The tangent equation given in the question is $\sqrt{3}x+2y-4=0$. By the above relation, we can write that
$\dfrac{m}{\sqrt{3}}=\dfrac{-1}{2}=\dfrac{\sqrt{\dfrac{12}{5}{{m}^{2}}-1}}{-4}$
From the first two terms, we get the value of m as
$\begin{align}
  & \dfrac{m}{\sqrt{3}}=\dfrac{-1}{2} \\
 & m=\dfrac{-\sqrt{3}}{2} \\
\end{align}$
Using this value of m in the above equation, we get
$\begin{align}
  & \dfrac{\dfrac{-\sqrt{3}}{2}}{\sqrt{3}}=\dfrac{-1}{2}=\dfrac{\sqrt{\dfrac{12}{5}{{\left( \dfrac{-\sqrt{3}}{2} \right)}^{2}}-1}}{-4} \\
 & \dfrac{-1}{2}=\dfrac{-1}{2}=\dfrac{\sqrt{\dfrac{12}{5}\times \dfrac{3}{4}-1}}{-4} \\
 & \dfrac{-1}{2}=\dfrac{-1}{2}=\dfrac{\sqrt{\dfrac{36-20}{20}}}{-4} \\
 & \dfrac{-1}{2}=\dfrac{-1}{2}=\dfrac{-1}{\sqrt{20}} \\
\end{align}$
By the first option, we did not get the correct inequality, which is why this is not the correct answer.
Let us consider option-D with the calculated value of ${{a}^{2}}=\dfrac{12}{5}$ as the curve is same.

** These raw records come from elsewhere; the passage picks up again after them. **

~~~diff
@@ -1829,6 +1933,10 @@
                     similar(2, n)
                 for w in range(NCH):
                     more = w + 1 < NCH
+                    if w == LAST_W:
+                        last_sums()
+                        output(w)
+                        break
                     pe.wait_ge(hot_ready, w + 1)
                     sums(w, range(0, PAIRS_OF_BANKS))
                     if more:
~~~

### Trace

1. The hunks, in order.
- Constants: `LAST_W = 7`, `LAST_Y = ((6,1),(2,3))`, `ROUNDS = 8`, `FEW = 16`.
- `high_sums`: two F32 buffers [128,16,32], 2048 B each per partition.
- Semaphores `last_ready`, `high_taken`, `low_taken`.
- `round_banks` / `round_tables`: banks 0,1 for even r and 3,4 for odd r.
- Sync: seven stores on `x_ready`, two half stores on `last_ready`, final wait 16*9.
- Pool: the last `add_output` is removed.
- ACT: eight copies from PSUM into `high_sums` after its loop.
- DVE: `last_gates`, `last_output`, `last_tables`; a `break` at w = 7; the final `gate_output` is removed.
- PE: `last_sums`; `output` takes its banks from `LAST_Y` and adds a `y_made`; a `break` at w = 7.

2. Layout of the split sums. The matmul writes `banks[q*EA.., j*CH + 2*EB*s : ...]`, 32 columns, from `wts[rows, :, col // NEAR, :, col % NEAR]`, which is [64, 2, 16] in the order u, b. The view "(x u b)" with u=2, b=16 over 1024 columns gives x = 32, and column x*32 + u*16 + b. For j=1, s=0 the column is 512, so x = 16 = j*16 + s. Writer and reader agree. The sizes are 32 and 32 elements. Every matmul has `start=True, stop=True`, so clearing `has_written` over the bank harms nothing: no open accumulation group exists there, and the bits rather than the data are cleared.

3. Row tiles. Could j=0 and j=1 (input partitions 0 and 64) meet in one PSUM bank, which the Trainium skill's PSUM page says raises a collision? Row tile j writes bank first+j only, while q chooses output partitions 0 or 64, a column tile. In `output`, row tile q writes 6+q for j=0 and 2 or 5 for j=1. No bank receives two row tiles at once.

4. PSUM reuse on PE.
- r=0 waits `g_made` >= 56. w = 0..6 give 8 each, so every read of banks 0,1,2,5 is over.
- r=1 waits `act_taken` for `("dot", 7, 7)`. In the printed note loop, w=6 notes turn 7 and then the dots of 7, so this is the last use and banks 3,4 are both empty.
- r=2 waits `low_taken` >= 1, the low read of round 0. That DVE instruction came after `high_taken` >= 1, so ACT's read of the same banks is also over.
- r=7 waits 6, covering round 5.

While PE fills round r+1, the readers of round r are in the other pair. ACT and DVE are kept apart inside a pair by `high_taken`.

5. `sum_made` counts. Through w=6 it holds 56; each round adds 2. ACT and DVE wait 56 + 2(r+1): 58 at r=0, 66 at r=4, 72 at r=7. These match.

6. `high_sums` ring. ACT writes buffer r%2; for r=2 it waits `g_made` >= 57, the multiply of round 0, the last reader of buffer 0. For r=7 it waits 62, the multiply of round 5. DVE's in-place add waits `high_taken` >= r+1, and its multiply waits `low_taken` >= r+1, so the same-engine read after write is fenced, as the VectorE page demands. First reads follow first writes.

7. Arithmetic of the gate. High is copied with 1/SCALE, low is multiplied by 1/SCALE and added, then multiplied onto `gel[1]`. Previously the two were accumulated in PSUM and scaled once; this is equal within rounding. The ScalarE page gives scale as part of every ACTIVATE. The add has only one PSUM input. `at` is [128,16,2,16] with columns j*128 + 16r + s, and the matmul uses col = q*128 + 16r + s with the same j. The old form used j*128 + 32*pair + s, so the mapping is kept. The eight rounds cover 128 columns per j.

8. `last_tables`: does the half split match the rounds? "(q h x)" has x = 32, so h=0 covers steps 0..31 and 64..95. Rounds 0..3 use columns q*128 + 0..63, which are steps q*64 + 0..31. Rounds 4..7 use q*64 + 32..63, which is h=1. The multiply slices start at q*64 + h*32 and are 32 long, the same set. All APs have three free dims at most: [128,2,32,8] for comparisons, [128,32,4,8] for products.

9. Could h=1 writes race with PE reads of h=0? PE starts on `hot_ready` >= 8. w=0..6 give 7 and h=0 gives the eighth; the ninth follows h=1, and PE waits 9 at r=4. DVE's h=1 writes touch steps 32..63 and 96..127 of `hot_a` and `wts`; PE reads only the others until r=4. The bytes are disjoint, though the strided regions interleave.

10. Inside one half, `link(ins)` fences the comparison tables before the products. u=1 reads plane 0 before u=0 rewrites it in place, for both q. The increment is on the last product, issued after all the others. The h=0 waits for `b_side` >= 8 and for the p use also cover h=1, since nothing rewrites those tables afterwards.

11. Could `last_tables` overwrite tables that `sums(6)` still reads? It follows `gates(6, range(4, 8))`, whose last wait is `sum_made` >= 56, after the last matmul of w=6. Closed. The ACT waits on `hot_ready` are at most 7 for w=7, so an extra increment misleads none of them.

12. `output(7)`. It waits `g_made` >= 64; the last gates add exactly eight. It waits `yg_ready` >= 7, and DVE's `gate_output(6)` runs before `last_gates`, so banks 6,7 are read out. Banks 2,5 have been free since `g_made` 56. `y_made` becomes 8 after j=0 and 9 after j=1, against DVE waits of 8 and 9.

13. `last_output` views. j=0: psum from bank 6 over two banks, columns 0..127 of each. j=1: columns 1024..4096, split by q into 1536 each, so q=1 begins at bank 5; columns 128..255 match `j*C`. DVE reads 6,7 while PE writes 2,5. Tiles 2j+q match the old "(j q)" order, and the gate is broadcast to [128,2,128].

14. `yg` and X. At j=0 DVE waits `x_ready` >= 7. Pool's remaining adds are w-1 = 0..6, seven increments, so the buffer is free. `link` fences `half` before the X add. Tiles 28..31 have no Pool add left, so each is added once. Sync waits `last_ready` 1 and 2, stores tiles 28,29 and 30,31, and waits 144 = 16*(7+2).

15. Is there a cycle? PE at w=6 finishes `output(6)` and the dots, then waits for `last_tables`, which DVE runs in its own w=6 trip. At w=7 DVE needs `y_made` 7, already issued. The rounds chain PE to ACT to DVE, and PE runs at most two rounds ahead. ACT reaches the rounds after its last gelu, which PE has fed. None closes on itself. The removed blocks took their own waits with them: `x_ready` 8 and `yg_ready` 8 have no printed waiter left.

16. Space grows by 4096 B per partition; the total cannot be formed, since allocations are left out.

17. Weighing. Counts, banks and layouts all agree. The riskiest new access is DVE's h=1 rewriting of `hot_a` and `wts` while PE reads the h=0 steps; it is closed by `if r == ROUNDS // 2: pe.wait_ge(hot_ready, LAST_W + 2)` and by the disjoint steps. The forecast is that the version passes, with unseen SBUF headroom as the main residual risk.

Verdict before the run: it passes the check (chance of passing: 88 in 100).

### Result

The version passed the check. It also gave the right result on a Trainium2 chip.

The tangent is given by the row (iv) in column-2. By using the value of ${{a}^{2}}$ in the tangent equation, we get
$\begin{align}
  & y=mx+\sqrt{\dfrac{12}{5}{{m}^{2}}+1} \\
 & mx-y+\sqrt{\dfrac{12}{5}{{m}^{2}}+1}=0 \\
\end{align}$
The tangent equation given in the question is $\sqrt{3}x+2y-4=0$. Using the similar lines concept, we can write that
$\dfrac{m}{\sqrt{3}}=\dfrac{-1}{2}=\dfrac{\sqrt{\dfrac{12}{5}{{m}^{2}}+1}}{-4}$
$\begin{align}
  & \dfrac{m}{\sqrt{3}}=\dfrac{-1}{2} \\
 & m=\dfrac{-\sqrt{3}}{2} \\
\end{align}$
Using this, we get
$\begin{align}
  & \dfrac{-1}{2}=\dfrac{-1}{2}=\dfrac{\sqrt{\dfrac{12}{5}\times \dfrac{3}{4}+1}}{-4} \\
 & \dfrac{-1}{2}=\dfrac{-1}{2}=\dfrac{\sqrt{\dfrac{36+20}{20}}}{-4} \\
 & \dfrac{-1}{2}=\dfrac{-1}{2}=\dfrac{-\sqrt{14}}{2\sqrt{20}} \\
\end{align}$
By the fourth option, we did not get the correct inequality, which is why this is not the correct answer.
Let us consider option-B.
Let us consider the curve II in the column-1
${{x}^{2}}+{{a}^{2}}{{y}^{2}}={{a}^{2}}$. Substituting $A\left( \sqrt{3},\dfrac{1}{2} \right)$ in this equation, we get
$\begin{align}
  & {{\left( \sqrt{3} \right)}^{2}}+{{a}^{2}}{{\left( \dfrac{1}{2} \right)}^{2}}={{a}^{2}} \\
 & 3+\dfrac{{{a}^{2}}}{4}={{a}^{2}} \\
 & 3=\dfrac{3}{4}{{a}^{2}} \\
 & {{a}^{2}}=4 \\
\end{align}$
The tangent is given by the row (iv) in column-2. By using the value of ${{a}^{2}}$ in the tangent equation, we get
$\begin{align}
  & y=mx+\sqrt{4{{m}^{2}}+1} \\
 & mx-y+\sqrt{4{{m}^{2}}+1}=0 \\
\end{align}$
The tangent equation given in the question is $\sqrt{3}x+2y-4=0$. Using the similar lines concept, we can write that
$\dfrac{m}{\sqrt{3}}=\dfrac{-1}{2}=\dfrac{\sqrt{4{{m}^{2}}+1}}{-4}$
$\begin{align}
  & \dfrac{m}{\sqrt{3}}=\dfrac{-1}{2} \\
 & m=\dfrac{-\sqrt{3}}{2} \\
\end{align}$
Using this, we get
$\begin{align}
  & \dfrac{-1}{2}=\dfrac{-1}{2}=\dfrac{\sqrt{4\times \dfrac{3}{4}+1}}{-4} \\
 & \dfrac{-1}{2}=\dfrac{-1}{2}=\dfrac{\sqrt{4}}{-4} \\
 & \dfrac{-1}{2}=\dfrac{-1}{2}=\dfrac{2}{-4} \\
 & \dfrac{-1}{2}=\dfrac{-1}{2}=\dfrac{-1}{2} \\
\end{align}$
So, we got the correct inequality with option-B.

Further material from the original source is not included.